Policy Report: A UNL policy specialist looks at the implications of a late farm bill.

Bradley D. Lubben

September 15, 2023

6 Min Read
 combine in field harvesting corn
IT’S TIME: With harvest upon us and the deadline of Sept. 30 looming for expiration of the last farm bill, there are implications and considerations when farm bill passage is not on schedule. Curt Arens

One of the challenges in writing a monthly column for Nebraska Farmer is the need to be timely and relevant, while fitting into a production schedule of one to two weeks’ lead time between writing and web publication and four to five weeks for print.

Sometimes that precludes writing about topics that could come and go before print appears, and sometimes that limits the ability to make projections of what could happen in the coming weeks. This is not one of those times.

Is the farm bill late?

Federal farm legislation authorized in the Agricultural Improvement Act of 2018, or the 2018 Farm Bill, expires on Sept. 30. While there has been increased discussion and some legislative activity as of late (at least as of late August), there is not a finished product ready to be implemented at this point. What happens next and what it means can be an interesting discussion.

Not having a farm bill done on time is not a unique circumstance. In fact, it has become the norm. None of the past three farm bills (2008, 2014 and 2018) were completed on time before the previous farm bill expired.

Congress eventually completed the task and passed new legislation each time, but not before farm programs were left in limbo for some time amid discussion of a new bill, an extension of existing legislation or a reversion to something called “permanent legislation.”

To add more complexity to the issue, not all programs included in the farm bill are affected in the same way by farm bill expiration.

Some programs have permanent authorization and mandatory funding and can continue to function regardless of the status of the farm bill. Crop insurance is a prime example and traces its authority to the Federal Crop Insurance Act.

Recent farm bills have included crop insurance as a separate title, and its full cost is included with budget estimates of farm bill spending, but the farm bills have only included amendments or additions to the crop insurance legislation and not the underlying authority.
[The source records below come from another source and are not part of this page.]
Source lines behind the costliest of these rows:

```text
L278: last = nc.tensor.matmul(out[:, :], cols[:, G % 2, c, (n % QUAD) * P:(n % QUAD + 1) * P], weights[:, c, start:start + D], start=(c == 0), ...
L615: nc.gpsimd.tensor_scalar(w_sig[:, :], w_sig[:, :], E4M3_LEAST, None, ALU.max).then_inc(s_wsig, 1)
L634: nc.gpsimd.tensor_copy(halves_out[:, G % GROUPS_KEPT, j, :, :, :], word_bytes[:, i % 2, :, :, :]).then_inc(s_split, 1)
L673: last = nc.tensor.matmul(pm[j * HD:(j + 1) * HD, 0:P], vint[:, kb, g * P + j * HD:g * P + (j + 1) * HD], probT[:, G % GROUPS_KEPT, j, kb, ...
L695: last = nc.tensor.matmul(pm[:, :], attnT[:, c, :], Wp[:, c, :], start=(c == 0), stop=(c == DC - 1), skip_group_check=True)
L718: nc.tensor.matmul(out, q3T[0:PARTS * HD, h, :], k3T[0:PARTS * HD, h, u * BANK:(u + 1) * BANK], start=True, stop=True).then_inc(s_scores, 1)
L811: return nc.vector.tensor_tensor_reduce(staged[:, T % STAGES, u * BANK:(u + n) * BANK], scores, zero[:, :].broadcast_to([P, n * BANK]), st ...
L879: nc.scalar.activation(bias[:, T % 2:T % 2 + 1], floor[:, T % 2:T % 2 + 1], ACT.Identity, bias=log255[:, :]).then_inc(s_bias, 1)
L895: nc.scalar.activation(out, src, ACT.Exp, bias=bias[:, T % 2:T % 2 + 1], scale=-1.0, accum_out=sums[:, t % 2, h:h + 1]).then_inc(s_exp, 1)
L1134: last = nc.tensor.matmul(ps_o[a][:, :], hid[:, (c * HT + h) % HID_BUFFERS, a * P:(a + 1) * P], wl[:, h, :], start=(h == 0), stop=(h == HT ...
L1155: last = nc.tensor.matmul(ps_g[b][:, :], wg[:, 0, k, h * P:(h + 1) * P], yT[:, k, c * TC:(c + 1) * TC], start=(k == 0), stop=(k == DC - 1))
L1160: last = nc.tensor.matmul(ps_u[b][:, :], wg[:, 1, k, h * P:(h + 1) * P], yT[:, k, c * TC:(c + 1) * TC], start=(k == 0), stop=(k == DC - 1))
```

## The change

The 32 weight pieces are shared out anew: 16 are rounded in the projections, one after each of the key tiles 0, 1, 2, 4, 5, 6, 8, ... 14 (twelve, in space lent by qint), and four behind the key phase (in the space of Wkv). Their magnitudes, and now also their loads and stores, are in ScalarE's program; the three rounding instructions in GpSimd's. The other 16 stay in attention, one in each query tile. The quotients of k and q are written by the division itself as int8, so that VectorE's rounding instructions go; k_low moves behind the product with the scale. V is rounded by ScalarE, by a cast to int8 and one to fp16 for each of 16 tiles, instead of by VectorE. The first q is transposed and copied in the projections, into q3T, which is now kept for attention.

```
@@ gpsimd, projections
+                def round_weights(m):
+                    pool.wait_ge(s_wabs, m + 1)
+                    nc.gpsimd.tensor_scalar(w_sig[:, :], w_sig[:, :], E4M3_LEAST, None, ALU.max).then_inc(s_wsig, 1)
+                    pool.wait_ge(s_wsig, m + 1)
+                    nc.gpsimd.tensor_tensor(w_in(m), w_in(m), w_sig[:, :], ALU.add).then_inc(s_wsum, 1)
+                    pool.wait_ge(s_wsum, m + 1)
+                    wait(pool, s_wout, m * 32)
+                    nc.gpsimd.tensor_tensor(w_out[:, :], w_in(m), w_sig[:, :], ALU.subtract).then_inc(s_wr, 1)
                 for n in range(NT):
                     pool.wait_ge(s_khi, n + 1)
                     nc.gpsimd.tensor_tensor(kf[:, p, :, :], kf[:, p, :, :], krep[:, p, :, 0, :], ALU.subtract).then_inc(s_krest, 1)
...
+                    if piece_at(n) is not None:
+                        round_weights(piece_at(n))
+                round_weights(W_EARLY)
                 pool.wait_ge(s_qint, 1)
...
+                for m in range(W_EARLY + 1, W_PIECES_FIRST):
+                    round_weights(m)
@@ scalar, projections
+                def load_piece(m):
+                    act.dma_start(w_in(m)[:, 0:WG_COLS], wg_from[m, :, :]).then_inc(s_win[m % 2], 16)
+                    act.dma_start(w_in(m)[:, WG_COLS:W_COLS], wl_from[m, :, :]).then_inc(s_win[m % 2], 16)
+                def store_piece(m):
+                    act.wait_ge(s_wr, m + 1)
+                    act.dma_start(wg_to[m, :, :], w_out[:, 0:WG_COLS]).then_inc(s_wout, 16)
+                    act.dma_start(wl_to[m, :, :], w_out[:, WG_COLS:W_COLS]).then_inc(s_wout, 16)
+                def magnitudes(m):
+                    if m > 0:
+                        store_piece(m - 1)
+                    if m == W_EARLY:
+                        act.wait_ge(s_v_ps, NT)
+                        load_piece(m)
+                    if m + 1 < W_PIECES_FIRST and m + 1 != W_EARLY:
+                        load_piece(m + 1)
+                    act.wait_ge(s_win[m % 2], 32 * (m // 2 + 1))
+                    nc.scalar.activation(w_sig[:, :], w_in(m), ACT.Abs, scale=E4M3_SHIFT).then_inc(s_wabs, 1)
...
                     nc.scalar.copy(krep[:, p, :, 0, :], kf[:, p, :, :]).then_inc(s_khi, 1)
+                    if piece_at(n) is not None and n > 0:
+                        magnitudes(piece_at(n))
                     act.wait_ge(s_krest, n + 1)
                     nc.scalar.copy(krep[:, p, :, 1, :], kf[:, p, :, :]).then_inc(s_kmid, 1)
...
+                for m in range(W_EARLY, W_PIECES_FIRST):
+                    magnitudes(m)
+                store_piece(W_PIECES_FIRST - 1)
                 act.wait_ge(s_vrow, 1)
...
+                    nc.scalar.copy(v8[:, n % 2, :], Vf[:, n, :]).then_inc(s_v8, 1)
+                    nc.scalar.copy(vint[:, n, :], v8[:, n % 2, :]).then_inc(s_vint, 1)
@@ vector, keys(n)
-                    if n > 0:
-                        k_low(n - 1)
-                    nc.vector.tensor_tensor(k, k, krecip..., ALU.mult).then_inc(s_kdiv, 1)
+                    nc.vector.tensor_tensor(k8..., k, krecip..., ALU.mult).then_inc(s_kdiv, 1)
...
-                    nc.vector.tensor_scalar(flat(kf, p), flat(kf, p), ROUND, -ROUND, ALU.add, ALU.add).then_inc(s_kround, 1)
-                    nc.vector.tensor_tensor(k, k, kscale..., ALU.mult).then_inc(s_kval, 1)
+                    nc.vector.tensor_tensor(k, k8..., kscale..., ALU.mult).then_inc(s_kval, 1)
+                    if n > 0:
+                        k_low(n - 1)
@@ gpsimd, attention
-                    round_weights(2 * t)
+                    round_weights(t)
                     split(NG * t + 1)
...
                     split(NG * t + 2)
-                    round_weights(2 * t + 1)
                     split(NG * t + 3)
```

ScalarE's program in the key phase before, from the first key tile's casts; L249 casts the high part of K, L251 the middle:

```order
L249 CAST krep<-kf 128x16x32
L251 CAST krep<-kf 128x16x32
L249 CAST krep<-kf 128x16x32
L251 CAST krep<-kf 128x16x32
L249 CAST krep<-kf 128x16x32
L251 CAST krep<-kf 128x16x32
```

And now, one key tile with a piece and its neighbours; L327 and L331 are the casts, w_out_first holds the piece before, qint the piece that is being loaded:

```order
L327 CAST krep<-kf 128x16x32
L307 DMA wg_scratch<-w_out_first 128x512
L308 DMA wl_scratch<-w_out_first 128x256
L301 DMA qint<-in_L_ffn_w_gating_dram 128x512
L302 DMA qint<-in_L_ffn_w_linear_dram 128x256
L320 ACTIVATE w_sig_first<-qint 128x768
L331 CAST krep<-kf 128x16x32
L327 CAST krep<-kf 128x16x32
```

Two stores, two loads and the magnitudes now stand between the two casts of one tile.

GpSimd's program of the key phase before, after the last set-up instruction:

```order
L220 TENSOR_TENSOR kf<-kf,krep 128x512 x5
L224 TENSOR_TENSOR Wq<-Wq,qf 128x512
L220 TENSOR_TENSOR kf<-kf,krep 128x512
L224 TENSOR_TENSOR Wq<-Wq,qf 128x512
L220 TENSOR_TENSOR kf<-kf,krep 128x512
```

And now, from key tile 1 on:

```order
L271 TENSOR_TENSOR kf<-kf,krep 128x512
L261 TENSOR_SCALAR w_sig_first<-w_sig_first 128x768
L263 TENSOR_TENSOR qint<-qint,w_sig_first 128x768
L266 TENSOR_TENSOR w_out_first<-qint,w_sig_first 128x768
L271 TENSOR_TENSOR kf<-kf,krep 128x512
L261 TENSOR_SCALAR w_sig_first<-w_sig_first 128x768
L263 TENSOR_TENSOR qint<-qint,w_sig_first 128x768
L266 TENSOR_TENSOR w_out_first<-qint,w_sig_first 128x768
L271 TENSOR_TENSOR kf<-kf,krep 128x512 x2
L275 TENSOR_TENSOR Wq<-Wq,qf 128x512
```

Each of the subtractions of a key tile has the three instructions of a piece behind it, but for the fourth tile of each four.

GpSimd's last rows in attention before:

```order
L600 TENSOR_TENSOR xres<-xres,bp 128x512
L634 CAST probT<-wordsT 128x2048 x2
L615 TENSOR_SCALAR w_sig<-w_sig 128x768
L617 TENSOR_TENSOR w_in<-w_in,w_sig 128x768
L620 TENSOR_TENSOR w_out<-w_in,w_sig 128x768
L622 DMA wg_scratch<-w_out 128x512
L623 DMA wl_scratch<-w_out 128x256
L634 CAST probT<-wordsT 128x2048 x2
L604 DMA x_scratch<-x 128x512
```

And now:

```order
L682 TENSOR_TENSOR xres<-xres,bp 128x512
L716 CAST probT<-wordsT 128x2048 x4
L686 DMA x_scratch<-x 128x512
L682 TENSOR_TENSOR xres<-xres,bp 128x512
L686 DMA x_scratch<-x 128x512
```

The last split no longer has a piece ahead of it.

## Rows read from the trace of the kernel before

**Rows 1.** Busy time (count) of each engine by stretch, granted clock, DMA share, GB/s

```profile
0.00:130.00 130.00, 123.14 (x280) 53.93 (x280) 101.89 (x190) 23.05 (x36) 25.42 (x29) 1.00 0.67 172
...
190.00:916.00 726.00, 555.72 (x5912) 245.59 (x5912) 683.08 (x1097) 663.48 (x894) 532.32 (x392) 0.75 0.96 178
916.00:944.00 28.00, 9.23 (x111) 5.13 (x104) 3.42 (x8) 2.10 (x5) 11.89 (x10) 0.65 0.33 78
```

The standing disaster assistance programs are another example of permanently authorized and funded programs. After years of ad hoc disaster programs, several standing programs were included in the 2008 Farm Bill.

While standing crop disaster assistance was eliminated in 2011, the other four agricultural disaster assistance programs — the Livestock Indemnity Program (LIP); Livestock Forage Disaster Program (LFP); Emergency Assistance for Livestock, Honeybees, and Farm-Raised Fish Program (ELAP); and the Tree Assistance Program (TAP) — were reauthorized in the 2014 Farm Bill with permanent authority and mandatory funding.

It's a SNAP

The Supplemental Nutrition Assistance Program, by far the largest share of farm bill funding, falls into another category of programs that have mandatory spending authorized in the farm bill, but they are technically funded through separate annual appropriations. As such, the operations for SNAP can continue as long as appropriations are made.

The commodity programs typically in Title I of the farm bill are authorized for crop years, not fiscal years. While the 2018 Farm Bill expires on Sept. 30 at the end of fiscal 2023, the commodity programs authorized in the 2018 Farm Bill run through the end of the 2023 crop year, the crop year being the year of harvest.

Thus, 2023 crops that enrolled in farm programs earlier this year would continue to be covered by programs such as Price Loss Coverage (PLC) or Agriculture Risk Coverage (ARC), with any payments ultimately made to producers in October 2024.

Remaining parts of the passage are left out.